> WORK INSTRUCTION: Use the entries below and reproduce exactly the lines from the one containing "- b=2: ACT needs" down to the one containing "8. Pool formerly", both of them included.

> Saved data entries:
------------------------------------------------
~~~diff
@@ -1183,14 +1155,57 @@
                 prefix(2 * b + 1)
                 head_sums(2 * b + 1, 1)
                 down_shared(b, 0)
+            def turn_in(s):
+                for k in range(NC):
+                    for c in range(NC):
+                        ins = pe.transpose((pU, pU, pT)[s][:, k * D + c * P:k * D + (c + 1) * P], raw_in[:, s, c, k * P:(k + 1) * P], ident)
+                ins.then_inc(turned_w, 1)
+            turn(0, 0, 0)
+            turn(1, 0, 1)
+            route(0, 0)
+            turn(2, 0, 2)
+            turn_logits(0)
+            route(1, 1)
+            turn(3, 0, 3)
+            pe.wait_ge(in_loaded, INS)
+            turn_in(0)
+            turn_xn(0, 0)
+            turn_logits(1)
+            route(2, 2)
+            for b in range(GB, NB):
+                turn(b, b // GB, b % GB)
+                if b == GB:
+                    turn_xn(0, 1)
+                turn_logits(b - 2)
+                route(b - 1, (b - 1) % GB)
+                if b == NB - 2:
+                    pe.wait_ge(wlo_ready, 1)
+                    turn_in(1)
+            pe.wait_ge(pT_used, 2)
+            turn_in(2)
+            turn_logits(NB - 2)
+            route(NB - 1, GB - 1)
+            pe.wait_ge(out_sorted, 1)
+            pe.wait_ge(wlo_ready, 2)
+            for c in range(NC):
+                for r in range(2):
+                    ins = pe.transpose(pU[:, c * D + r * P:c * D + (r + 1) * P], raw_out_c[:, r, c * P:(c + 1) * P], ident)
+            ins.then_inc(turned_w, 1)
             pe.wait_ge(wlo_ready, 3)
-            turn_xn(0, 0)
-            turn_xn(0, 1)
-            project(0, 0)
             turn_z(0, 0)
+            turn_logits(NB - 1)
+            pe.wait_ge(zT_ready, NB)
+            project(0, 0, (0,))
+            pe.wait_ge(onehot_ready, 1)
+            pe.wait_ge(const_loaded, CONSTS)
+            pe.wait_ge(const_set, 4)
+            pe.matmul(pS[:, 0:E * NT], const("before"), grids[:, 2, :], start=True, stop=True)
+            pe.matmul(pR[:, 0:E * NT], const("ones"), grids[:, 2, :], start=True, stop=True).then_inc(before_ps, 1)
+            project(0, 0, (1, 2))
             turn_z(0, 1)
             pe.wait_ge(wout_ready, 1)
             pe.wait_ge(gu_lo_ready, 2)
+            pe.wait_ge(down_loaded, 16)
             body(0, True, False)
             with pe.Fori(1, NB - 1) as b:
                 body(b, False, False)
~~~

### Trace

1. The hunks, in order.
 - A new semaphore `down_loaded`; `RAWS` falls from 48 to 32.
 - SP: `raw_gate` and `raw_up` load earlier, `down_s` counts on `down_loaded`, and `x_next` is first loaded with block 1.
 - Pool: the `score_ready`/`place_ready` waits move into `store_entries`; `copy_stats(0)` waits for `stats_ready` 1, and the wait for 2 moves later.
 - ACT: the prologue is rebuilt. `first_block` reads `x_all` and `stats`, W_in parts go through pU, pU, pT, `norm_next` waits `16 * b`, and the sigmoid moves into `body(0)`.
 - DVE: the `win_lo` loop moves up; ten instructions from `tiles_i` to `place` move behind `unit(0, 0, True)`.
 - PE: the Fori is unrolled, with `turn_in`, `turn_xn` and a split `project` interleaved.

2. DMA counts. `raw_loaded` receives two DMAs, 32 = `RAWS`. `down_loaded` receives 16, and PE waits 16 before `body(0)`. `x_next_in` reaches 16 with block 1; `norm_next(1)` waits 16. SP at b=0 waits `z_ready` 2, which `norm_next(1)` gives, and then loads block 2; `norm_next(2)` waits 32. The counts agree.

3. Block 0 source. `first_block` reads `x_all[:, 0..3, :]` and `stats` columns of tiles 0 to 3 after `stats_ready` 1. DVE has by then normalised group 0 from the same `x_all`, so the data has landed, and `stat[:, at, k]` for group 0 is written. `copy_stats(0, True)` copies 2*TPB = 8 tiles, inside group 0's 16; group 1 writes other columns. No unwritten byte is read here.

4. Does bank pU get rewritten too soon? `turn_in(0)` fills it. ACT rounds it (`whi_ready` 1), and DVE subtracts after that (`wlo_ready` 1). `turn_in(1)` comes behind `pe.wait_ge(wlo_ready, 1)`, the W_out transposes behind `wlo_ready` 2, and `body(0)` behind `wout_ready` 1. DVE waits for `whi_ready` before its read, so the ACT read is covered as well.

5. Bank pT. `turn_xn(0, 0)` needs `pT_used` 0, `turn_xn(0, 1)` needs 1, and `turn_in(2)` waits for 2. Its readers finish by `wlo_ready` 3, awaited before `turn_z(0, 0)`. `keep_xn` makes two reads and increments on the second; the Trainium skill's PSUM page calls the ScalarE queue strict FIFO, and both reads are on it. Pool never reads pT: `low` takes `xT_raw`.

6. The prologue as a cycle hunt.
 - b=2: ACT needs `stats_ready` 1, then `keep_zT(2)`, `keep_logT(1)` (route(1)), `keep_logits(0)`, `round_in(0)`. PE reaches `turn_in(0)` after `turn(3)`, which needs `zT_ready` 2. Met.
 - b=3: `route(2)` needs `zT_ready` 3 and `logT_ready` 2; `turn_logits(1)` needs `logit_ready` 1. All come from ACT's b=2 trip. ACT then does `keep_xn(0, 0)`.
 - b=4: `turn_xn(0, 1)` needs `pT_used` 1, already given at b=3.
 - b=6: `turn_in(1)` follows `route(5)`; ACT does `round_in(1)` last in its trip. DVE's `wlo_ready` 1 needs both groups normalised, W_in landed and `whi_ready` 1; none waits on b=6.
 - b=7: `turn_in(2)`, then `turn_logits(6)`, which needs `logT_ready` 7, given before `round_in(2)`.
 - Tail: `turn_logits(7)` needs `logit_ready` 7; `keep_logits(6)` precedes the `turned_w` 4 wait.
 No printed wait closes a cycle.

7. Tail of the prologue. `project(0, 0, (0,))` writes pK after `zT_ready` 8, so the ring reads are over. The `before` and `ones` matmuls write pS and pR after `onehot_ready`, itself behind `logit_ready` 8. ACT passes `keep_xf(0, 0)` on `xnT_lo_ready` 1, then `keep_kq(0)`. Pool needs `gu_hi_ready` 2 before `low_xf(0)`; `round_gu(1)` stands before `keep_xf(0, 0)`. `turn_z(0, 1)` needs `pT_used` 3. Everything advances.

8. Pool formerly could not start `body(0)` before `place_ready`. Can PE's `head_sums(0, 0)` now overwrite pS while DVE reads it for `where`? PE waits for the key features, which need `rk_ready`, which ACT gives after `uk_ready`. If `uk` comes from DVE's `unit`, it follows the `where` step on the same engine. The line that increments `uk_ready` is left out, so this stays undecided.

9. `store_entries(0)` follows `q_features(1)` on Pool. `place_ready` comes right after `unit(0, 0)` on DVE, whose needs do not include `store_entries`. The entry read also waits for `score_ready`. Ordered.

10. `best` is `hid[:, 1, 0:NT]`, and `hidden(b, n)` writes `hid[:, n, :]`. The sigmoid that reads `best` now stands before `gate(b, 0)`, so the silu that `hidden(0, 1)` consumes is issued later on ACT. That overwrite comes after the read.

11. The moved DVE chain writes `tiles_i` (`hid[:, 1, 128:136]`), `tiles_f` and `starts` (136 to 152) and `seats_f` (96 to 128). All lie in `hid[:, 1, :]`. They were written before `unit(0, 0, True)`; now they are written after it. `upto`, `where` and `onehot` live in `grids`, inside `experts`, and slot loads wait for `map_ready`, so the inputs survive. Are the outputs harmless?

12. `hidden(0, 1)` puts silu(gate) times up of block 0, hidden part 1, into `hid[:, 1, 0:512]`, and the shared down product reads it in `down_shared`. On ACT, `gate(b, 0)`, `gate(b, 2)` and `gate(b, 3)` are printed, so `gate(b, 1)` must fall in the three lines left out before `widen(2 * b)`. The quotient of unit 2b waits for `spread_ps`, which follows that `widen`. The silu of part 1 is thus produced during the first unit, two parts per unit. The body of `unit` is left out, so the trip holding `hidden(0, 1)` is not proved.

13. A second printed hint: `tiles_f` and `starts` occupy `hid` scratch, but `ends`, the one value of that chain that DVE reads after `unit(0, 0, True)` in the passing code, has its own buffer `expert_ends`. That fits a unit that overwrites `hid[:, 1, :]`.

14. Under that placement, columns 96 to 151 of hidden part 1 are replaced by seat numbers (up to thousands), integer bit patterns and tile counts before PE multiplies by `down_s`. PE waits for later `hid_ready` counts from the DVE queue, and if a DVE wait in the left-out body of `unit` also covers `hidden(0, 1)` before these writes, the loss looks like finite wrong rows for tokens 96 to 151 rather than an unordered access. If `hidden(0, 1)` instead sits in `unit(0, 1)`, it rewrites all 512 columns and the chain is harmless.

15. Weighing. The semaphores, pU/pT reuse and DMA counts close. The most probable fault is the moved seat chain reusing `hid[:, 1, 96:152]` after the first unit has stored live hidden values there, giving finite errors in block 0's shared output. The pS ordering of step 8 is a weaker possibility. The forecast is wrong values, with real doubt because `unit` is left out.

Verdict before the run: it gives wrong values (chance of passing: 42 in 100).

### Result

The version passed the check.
------------------------------------------------
> EXPECTED ANSWER:
 - b=2: ACT needs `stats_ready` 1, then `keep_zT(2)`, `keep_logT(1)` (route(1)), `keep_logits(0)`, `round_in(0)`. PE reaches `turn_in(0)` after `turn(3)`, which needs `zT_ready` 2. Met.
 - b=3: `route(2)` needs `zT_ready` 3 and `logT_ready` 2; `turn_logits(1)` needs `logit_ready` 1. All come from ACT's b=2 trip. ACT then does `keep_xn(0, 0)`.
 - b=4: `turn_xn(0, 1)` needs `pT_used` 1, already given at b=3.
 - b=6: `turn_in(1)` follows `route(5)`; ACT does `round_in(1)` last in its trip. DVE's `wlo_ready` 1 needs both groups normalised, W_in landed and `whi_ready` 1; none waits on b=6.
 - b=7: `turn_in(2)`, then `turn_logits(6)`, which needs `logT_ready` 7, given before `round_in(2)`.
 - Tail: `turn_logits(7)` needs `logit_ready` 7; `keep_logits(6)` precedes the `turned_w` 4 wait.
 No printed wait closes a cycle.

7. Tail of the prologue. `project(0, 0, (0,))` writes pK after `zT_ready` 8, so the ring reads are over. The `before` and `ones` matmuls write pS and pR after `onehot_ready`, itself behind `logit_ready` 8. ACT passes `keep_xf(0, 0)` on `xnT_lo_ready` 1, then `keep_kq(0)`. Pool needs `gu_hi_ready` 2 before `low_xf(0)`; `round_gu(1)` stands before `keep_xf(0, 0)`. `turn_z(0, 1)` needs `pT_used` 3. Everything advances.

8. Pool formerly could not start `body(0)` before `place_ready`. Can PE's `head_sums(0, 0)` now overwrite pS while DVE reads it for `where`? PE waits for the key features, which need `rk_ready`, which ACT gives after `uk_ready`. If `uk` comes from DVE's `unit`, it follows the `where` step on the same engine. The line that increments `uk_ready` is left out, so this stays undecided.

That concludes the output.